Stored items from a collection
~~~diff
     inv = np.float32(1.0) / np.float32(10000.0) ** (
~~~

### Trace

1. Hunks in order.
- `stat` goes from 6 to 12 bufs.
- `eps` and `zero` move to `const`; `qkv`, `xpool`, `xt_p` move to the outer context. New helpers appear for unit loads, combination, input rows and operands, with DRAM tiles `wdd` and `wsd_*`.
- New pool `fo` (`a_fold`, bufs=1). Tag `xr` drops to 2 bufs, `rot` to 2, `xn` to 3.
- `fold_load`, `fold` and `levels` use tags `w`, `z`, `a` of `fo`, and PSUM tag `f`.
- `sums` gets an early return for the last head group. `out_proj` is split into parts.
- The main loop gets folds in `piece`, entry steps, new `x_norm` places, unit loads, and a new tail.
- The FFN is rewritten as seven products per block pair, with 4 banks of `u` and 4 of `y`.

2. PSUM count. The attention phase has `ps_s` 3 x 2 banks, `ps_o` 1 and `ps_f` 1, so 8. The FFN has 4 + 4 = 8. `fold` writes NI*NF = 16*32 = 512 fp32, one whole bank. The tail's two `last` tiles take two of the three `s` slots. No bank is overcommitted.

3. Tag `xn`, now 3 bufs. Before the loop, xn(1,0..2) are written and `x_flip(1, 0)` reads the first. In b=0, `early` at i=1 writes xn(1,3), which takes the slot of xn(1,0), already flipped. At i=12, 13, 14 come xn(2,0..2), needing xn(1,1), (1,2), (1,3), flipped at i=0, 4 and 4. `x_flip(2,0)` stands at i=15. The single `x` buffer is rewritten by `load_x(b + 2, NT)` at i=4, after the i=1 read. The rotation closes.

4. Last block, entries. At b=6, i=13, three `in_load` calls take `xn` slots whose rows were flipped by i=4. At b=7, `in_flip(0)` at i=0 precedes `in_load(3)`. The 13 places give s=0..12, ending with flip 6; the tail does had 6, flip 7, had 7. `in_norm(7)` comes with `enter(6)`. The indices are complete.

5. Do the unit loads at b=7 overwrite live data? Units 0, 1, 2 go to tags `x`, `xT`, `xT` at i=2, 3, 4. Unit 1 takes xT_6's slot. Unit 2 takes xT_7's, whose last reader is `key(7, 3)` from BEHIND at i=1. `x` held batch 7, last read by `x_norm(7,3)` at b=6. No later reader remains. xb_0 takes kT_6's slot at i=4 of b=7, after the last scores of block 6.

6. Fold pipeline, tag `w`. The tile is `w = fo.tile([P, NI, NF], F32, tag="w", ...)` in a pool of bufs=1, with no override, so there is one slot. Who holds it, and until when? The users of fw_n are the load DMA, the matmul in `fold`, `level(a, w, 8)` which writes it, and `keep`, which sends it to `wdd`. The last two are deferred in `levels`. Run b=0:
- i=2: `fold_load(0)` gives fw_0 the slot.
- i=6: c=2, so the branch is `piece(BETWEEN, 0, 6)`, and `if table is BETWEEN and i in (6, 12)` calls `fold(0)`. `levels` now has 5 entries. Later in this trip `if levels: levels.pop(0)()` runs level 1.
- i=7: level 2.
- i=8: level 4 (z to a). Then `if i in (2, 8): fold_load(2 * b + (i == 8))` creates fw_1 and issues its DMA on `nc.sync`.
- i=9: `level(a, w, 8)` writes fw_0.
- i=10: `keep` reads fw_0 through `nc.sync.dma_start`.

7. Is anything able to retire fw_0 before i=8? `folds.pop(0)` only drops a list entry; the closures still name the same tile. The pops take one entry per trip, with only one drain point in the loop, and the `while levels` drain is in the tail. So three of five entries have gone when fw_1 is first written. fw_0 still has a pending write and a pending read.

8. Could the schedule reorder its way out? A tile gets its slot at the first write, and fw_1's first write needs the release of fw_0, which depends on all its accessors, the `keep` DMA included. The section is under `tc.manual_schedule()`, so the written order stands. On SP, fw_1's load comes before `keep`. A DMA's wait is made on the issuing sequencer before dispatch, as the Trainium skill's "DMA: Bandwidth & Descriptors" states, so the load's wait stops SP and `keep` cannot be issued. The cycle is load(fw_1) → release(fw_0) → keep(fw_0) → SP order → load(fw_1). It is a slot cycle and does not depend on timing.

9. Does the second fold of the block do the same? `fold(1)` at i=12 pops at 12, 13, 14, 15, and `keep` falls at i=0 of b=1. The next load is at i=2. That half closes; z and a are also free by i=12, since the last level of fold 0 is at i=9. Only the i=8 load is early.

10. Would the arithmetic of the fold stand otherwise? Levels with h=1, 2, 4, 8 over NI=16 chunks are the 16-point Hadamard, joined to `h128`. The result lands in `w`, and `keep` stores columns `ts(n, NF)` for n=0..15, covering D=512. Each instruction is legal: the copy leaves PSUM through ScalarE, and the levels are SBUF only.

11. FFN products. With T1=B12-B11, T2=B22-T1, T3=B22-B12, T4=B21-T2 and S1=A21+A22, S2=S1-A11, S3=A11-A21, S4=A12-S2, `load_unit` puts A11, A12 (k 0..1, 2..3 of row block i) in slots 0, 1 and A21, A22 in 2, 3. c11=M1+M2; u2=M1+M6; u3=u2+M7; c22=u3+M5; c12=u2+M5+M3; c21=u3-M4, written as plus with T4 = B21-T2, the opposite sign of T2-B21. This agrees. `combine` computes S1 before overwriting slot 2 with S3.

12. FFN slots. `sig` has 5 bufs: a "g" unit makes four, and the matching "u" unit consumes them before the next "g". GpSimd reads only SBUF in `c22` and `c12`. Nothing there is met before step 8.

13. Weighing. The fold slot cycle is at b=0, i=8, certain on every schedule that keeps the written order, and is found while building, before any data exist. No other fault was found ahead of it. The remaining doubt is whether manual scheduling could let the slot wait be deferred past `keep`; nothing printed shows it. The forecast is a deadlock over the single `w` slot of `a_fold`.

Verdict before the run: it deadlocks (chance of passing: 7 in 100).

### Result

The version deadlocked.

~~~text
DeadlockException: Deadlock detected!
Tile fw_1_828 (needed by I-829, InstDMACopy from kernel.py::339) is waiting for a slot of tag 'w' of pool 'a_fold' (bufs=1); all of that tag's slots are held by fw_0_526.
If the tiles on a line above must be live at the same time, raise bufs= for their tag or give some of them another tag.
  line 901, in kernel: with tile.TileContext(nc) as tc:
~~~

==

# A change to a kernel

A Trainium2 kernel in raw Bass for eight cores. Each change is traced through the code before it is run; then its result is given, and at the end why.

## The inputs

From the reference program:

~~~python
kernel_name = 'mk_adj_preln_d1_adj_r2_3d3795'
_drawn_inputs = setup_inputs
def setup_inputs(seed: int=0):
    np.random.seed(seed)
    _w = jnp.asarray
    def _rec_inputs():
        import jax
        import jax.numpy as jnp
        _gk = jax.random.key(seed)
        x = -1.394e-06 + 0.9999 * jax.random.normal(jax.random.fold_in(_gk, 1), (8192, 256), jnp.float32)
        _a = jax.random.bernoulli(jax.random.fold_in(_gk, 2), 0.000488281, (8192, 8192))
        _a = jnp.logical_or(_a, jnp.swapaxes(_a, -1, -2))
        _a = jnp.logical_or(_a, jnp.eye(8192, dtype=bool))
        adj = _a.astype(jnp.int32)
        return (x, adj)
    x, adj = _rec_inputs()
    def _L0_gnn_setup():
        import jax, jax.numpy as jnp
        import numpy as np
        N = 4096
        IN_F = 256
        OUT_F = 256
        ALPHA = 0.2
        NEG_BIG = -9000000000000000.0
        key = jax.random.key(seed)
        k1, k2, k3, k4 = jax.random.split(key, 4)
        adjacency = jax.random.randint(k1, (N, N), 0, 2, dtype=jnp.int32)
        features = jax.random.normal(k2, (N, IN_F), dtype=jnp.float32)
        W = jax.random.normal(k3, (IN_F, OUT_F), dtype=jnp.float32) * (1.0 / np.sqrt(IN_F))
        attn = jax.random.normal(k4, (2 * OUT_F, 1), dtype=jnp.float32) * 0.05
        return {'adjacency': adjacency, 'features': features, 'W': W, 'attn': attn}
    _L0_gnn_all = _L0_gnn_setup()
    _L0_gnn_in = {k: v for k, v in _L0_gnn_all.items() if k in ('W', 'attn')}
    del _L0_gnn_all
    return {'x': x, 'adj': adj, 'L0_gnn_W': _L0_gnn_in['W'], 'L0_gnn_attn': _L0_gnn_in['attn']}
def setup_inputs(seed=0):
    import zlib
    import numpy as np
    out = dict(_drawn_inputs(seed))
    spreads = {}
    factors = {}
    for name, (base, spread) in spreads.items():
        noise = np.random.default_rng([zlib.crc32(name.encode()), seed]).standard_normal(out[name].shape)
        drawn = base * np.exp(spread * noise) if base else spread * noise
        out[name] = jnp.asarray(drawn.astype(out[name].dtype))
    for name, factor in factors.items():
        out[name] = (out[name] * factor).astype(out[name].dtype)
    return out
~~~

--

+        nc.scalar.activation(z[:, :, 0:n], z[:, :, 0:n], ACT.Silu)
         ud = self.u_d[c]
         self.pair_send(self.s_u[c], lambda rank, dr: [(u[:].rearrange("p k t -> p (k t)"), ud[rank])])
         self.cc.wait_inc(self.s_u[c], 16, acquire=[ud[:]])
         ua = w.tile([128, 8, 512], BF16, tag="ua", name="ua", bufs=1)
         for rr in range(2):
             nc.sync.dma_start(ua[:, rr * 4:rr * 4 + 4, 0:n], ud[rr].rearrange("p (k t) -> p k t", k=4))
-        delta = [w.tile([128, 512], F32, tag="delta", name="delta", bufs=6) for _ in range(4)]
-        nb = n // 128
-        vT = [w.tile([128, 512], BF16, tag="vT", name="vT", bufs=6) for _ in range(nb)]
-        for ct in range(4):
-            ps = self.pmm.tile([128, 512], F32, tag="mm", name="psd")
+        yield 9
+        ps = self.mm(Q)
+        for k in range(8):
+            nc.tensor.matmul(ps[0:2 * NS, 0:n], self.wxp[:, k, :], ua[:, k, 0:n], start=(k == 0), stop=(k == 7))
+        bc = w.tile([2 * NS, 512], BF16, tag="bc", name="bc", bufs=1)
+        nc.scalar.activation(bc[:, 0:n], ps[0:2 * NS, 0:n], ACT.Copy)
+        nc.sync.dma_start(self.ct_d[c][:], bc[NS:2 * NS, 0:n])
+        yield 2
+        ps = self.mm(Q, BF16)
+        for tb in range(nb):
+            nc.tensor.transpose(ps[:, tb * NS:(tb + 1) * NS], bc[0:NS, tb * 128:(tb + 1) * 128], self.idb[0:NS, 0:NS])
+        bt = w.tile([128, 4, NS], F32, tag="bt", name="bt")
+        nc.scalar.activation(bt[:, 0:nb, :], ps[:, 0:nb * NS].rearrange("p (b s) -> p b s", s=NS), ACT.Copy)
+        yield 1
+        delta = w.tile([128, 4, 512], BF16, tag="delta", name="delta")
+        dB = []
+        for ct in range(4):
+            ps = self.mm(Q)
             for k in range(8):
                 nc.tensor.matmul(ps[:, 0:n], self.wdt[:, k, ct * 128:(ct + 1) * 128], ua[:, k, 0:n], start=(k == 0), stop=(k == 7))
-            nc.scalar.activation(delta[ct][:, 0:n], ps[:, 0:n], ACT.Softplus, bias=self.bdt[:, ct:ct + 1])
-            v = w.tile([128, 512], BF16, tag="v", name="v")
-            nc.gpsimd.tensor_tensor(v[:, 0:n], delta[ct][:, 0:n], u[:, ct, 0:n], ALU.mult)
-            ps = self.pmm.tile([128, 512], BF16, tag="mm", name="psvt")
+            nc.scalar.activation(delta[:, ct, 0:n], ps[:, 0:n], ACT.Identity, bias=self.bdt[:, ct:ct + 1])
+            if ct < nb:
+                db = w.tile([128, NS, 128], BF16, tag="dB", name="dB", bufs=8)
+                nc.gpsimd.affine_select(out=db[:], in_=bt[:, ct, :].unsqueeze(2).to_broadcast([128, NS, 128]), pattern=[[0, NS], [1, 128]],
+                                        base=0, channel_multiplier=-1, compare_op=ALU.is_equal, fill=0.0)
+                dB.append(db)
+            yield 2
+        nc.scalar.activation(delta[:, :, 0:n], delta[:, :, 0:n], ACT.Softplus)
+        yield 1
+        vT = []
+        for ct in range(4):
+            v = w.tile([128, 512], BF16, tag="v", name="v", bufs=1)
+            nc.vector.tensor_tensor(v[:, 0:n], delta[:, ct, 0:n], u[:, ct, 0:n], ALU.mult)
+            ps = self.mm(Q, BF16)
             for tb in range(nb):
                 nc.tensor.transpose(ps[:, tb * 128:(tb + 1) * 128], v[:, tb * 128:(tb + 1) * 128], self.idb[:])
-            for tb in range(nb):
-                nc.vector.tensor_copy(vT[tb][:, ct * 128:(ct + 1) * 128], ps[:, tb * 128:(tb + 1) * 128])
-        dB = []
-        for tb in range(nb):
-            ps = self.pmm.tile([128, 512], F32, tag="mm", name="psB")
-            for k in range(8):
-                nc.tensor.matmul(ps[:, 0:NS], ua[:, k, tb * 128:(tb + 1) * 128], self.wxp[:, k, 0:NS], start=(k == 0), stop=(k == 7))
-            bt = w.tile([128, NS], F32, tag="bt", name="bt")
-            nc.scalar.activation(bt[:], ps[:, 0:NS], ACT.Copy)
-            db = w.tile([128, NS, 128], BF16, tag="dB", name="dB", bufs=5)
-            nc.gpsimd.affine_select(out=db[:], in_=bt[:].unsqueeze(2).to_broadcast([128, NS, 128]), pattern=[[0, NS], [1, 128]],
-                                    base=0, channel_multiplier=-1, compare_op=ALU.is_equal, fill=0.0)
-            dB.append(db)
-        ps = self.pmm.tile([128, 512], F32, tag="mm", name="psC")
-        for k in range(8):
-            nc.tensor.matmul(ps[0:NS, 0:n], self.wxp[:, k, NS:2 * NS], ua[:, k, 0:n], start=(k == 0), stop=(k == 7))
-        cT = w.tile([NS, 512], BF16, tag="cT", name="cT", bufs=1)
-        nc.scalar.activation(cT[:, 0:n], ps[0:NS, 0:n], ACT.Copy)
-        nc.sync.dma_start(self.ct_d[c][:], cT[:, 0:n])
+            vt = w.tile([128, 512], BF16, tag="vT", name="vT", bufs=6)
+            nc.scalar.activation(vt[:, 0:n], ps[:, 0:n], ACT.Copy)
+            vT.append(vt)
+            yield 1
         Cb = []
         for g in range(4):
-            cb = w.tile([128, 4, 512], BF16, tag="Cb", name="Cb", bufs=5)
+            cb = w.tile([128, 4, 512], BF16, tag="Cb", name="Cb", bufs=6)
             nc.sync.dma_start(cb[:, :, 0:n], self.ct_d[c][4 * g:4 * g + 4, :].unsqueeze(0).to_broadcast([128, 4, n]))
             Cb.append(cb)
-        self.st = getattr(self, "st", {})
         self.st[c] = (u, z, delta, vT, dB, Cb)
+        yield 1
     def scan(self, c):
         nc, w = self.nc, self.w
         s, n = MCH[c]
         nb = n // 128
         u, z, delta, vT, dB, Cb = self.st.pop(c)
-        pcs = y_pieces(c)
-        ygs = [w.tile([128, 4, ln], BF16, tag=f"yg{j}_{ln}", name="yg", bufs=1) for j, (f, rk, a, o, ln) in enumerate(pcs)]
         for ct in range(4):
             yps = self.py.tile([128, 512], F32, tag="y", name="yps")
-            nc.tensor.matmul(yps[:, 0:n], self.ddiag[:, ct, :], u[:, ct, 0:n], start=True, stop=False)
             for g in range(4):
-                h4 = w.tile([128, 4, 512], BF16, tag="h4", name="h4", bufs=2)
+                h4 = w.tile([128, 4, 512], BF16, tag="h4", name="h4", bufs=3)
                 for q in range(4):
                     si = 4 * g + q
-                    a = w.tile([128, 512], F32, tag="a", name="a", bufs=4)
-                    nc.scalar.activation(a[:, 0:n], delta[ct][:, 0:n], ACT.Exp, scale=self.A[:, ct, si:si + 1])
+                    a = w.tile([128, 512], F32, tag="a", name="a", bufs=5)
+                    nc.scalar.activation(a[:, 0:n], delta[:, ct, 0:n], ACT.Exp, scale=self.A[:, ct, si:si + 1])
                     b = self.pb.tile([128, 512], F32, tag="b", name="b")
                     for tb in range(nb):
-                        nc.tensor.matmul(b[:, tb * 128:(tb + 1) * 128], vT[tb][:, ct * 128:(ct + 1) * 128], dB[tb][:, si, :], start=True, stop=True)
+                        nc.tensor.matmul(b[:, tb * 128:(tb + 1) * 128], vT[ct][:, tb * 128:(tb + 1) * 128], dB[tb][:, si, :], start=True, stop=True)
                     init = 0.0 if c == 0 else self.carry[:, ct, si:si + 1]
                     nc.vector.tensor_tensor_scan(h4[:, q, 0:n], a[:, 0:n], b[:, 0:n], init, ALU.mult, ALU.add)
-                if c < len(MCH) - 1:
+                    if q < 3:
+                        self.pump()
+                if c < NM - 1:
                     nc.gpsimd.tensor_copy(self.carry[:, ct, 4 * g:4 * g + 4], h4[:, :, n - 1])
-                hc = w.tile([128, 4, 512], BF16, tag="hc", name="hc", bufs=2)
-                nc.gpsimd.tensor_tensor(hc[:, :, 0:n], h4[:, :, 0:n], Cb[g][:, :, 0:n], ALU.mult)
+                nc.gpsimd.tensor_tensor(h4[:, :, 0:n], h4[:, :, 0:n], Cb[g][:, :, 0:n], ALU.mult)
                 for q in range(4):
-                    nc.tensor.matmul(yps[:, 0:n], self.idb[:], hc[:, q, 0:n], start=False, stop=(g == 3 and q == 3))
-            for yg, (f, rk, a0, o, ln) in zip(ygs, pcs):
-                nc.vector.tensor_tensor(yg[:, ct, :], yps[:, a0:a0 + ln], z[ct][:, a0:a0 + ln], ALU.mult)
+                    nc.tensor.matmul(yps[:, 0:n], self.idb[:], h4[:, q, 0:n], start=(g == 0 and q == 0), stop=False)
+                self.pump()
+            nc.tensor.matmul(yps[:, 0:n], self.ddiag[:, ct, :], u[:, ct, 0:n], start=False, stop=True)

> **Action item**: All lines in the records above with "banks" need to be found and copied.

> **Reply to the task**:
- The FFN is rewritten as seven products per block pair, with 4 banks of `u` and 4 of `y`.
2. PSUM count. The attention phase has `ps_s` 3 x 2 banks, `ps_o` 1 and `ps_f` 1, so 8. The FFN has 4 + 4 = 8. `fold` writes NI*NF = 16*32 = 512 fp32, one whole bank. The tail's two `last` tiles take two of the three `s` slots. No bank is overcommitted.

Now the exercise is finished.